(Data extracted from a collection)

——————

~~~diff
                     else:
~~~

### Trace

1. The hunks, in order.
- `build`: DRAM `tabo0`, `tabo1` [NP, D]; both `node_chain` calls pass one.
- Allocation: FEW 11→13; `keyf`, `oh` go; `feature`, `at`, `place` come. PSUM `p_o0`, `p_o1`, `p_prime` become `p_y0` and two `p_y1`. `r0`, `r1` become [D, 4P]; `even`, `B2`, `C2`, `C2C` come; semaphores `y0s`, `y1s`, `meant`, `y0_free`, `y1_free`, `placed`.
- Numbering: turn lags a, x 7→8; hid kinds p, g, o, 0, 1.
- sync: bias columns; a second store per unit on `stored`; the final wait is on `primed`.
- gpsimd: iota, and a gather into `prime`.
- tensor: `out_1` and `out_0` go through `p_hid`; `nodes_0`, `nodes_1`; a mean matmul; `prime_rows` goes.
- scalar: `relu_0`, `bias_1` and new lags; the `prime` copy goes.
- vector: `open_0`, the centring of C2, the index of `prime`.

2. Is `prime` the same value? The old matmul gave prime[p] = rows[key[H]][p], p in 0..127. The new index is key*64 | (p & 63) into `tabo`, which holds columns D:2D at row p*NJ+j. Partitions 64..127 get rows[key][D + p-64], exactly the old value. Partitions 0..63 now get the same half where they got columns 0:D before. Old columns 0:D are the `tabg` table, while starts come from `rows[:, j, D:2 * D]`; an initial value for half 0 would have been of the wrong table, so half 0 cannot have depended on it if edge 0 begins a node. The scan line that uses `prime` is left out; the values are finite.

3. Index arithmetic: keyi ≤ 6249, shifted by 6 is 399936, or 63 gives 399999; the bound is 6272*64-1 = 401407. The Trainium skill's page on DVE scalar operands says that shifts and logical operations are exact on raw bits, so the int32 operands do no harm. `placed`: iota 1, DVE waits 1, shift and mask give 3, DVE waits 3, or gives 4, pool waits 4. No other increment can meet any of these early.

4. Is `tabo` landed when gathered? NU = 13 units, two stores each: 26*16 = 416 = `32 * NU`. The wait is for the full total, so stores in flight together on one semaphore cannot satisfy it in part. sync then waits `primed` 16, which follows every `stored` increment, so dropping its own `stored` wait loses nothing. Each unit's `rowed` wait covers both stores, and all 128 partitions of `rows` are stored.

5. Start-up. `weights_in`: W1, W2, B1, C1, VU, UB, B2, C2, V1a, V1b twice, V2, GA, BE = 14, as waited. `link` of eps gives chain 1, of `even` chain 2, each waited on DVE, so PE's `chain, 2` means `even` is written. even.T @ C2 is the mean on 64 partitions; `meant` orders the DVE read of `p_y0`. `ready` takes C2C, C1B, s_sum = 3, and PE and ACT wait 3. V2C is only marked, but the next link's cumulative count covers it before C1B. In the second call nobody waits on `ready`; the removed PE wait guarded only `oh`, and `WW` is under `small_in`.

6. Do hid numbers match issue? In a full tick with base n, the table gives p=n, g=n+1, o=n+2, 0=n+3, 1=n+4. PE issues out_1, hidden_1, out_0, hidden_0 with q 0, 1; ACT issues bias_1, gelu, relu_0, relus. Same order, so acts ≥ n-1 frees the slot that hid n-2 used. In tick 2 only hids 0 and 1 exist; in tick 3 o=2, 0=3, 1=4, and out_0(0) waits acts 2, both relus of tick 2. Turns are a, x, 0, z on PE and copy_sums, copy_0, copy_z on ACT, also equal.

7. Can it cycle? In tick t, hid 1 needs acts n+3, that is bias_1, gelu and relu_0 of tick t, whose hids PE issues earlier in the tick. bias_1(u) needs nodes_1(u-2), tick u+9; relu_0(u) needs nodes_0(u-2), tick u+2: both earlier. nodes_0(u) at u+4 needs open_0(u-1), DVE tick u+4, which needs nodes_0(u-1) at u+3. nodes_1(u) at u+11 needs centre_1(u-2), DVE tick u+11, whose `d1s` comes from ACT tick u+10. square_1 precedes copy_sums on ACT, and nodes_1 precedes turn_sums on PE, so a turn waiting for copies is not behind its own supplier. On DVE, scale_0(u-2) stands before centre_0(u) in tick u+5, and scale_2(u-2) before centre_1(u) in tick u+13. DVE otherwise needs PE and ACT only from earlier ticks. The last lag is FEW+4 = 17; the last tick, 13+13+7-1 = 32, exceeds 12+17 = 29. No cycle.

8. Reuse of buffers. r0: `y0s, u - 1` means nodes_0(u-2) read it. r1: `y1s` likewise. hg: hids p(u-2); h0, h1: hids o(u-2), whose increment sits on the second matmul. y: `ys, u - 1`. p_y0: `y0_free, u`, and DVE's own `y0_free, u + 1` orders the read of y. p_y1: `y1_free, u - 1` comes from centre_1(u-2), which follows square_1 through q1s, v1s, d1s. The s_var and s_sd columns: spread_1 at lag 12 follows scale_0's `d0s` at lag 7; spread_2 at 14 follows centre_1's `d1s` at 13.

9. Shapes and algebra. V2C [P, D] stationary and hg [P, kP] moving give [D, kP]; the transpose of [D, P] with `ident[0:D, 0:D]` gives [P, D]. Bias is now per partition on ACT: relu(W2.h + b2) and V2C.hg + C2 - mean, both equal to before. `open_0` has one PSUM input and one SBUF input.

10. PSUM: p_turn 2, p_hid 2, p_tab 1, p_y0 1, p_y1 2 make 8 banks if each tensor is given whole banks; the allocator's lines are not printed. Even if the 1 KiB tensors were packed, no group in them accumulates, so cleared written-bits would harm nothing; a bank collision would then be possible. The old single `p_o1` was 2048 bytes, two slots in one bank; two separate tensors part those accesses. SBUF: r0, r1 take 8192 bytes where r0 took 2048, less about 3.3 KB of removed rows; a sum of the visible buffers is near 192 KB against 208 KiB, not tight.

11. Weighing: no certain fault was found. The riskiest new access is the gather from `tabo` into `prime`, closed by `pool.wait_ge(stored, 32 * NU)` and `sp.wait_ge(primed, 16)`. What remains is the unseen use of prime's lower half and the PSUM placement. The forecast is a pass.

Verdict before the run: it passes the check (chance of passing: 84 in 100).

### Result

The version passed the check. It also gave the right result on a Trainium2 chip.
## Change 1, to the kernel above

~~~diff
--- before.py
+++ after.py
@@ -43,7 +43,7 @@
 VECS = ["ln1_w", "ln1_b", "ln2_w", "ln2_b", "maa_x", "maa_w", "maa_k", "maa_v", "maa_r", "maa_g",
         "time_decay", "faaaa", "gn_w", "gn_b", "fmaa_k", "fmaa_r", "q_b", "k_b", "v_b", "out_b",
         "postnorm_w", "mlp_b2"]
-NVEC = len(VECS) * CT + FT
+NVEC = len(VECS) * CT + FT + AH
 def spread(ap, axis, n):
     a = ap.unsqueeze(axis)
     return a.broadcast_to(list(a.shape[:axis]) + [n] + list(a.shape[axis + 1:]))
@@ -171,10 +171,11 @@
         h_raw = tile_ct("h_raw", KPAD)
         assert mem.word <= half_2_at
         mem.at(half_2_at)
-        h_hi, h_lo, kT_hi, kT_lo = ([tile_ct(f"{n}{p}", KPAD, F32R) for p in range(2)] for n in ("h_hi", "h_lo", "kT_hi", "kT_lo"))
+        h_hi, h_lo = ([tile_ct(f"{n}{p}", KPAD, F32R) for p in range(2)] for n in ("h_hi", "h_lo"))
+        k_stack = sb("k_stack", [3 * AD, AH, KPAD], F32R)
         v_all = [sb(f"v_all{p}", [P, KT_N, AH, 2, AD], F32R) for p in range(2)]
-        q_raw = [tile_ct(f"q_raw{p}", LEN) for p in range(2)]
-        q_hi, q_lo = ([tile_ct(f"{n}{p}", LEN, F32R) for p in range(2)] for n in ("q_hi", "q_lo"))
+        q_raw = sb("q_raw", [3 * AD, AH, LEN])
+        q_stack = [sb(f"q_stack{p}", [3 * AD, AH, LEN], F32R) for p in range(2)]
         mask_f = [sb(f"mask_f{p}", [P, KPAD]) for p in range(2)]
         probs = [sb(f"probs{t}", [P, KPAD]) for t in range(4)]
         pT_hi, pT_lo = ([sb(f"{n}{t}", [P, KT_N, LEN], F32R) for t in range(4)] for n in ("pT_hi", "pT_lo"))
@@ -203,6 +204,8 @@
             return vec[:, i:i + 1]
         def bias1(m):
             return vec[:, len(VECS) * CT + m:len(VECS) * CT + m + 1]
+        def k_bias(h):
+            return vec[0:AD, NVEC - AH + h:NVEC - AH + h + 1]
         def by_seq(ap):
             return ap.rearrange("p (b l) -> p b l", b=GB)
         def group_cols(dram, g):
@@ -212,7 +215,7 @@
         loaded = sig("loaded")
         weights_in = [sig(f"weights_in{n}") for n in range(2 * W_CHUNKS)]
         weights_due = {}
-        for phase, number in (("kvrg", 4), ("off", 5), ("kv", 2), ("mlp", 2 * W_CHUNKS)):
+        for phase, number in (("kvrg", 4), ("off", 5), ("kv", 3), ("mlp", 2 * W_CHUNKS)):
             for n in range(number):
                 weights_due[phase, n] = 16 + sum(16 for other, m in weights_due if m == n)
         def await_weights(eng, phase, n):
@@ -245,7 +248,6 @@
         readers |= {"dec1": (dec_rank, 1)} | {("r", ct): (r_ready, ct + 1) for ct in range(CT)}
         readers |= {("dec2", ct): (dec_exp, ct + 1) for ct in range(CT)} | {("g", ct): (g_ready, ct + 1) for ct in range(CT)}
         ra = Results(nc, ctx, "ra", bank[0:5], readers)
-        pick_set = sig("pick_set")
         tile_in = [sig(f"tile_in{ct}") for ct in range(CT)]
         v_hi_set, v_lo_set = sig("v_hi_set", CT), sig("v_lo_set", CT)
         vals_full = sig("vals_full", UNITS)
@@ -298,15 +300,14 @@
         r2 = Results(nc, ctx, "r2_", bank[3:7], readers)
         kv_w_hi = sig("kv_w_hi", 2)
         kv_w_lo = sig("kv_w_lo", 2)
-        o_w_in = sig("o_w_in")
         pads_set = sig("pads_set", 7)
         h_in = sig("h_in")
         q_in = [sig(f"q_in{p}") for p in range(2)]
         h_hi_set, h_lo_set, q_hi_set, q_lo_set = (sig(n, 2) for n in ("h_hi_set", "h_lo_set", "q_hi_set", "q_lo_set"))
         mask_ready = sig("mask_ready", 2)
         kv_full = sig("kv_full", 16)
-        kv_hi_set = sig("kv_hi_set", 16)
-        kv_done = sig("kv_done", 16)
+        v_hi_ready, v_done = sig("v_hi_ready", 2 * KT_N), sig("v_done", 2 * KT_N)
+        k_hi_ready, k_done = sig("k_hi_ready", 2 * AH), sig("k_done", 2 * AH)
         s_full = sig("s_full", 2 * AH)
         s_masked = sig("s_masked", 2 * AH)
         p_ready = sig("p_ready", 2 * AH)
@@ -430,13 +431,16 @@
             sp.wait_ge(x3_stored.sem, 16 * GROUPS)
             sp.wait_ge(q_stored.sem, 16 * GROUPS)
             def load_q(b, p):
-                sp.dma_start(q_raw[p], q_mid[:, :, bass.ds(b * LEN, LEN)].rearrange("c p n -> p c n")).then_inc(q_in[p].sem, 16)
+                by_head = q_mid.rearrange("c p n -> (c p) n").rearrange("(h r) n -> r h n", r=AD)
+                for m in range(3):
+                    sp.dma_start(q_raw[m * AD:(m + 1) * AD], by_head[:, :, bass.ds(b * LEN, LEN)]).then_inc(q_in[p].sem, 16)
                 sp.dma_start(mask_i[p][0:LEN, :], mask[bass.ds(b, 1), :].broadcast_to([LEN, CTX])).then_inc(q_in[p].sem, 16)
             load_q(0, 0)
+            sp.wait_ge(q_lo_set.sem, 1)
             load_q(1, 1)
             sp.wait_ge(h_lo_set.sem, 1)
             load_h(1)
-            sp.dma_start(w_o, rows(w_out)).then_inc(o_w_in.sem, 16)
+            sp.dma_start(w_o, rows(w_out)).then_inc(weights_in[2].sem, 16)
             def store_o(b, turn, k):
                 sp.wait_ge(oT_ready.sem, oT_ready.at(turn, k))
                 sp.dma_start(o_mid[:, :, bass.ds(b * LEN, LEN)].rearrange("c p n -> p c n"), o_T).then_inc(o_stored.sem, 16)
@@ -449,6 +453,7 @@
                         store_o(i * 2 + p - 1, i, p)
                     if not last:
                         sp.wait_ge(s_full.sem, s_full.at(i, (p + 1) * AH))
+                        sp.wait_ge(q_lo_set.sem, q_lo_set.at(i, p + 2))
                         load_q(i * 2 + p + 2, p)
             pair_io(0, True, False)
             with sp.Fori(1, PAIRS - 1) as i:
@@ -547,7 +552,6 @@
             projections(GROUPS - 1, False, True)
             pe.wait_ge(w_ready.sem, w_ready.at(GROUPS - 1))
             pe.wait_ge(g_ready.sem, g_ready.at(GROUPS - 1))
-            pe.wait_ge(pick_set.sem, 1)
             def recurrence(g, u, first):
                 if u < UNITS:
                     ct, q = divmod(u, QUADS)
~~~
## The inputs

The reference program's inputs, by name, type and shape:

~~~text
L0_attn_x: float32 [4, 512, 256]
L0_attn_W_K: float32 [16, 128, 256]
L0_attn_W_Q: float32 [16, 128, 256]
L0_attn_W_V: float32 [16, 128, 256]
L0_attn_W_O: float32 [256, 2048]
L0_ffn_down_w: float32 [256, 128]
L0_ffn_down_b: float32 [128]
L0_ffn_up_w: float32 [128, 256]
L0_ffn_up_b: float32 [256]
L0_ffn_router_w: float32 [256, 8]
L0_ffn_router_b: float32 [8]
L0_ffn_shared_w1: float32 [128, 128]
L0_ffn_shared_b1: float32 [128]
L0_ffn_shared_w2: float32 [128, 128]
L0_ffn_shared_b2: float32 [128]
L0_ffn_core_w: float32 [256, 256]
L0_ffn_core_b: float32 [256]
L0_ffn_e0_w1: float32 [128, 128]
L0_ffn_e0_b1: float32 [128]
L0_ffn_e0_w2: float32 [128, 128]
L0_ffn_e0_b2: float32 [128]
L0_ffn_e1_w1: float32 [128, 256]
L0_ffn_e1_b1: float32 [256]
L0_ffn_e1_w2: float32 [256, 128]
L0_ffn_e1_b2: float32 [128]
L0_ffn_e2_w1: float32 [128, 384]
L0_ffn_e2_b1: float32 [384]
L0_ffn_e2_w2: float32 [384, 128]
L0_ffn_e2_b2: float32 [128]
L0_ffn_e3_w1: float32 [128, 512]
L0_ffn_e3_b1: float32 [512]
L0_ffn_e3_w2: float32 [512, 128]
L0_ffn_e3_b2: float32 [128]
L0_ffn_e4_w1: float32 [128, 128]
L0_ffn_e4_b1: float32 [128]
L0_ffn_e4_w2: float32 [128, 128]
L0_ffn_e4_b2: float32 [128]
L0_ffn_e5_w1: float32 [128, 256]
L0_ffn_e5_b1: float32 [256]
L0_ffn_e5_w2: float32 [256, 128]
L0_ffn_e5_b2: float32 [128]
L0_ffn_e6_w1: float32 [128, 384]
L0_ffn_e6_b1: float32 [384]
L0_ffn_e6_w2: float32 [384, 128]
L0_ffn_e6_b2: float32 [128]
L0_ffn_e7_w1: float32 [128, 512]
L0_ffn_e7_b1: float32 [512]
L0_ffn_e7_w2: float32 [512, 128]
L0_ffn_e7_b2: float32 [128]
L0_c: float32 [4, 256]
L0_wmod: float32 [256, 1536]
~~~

——————

▶ [ABOUT THIS EXERCISE]:
The lines to copy run from the start of the records above through the line holding "the centring of"; give them exactly, both ends included, and nothing else.

▶ [PROBLEM SOLUTION]:
~~~diff
                     else:
~~~

### Trace

1. The hunks, in order.
- `build`: DRAM `tabo0`, `tabo1` [NP, D]; both `node_chain` calls pass one.
- Allocation: FEW 11→13; `keyf`, `oh` go; `feature`, `at`, `place` come. PSUM `p_o0`, `p_o1`, `p_prime` become `p_y0` and two `p_y1`. `r0`, `r1` become [D, 4P]; `even`, `B2`, `C2`, `C2C` come; semaphores `y0s`, `y1s`, `meant`, `y0_free`, `y1_free`, `placed`.
- Numbering: turn lags a, x 7→8; hid kinds p, g, o, 0, 1.
- sync: bias columns; a second store per unit on `stored`; the final wait is on `primed`.
- gpsimd: iota, and a gather into `prime`.
- tensor: `out_1` and `out_0` go through `p_hid`; `nodes_0`, `nodes_1`; a mean matmul; `prime_rows` goes.
- scalar: `relu_0`, `bias_1` and new lags; the `prime` copy goes.
- vector: `open_0`, the centring of C2, the index of `prime`.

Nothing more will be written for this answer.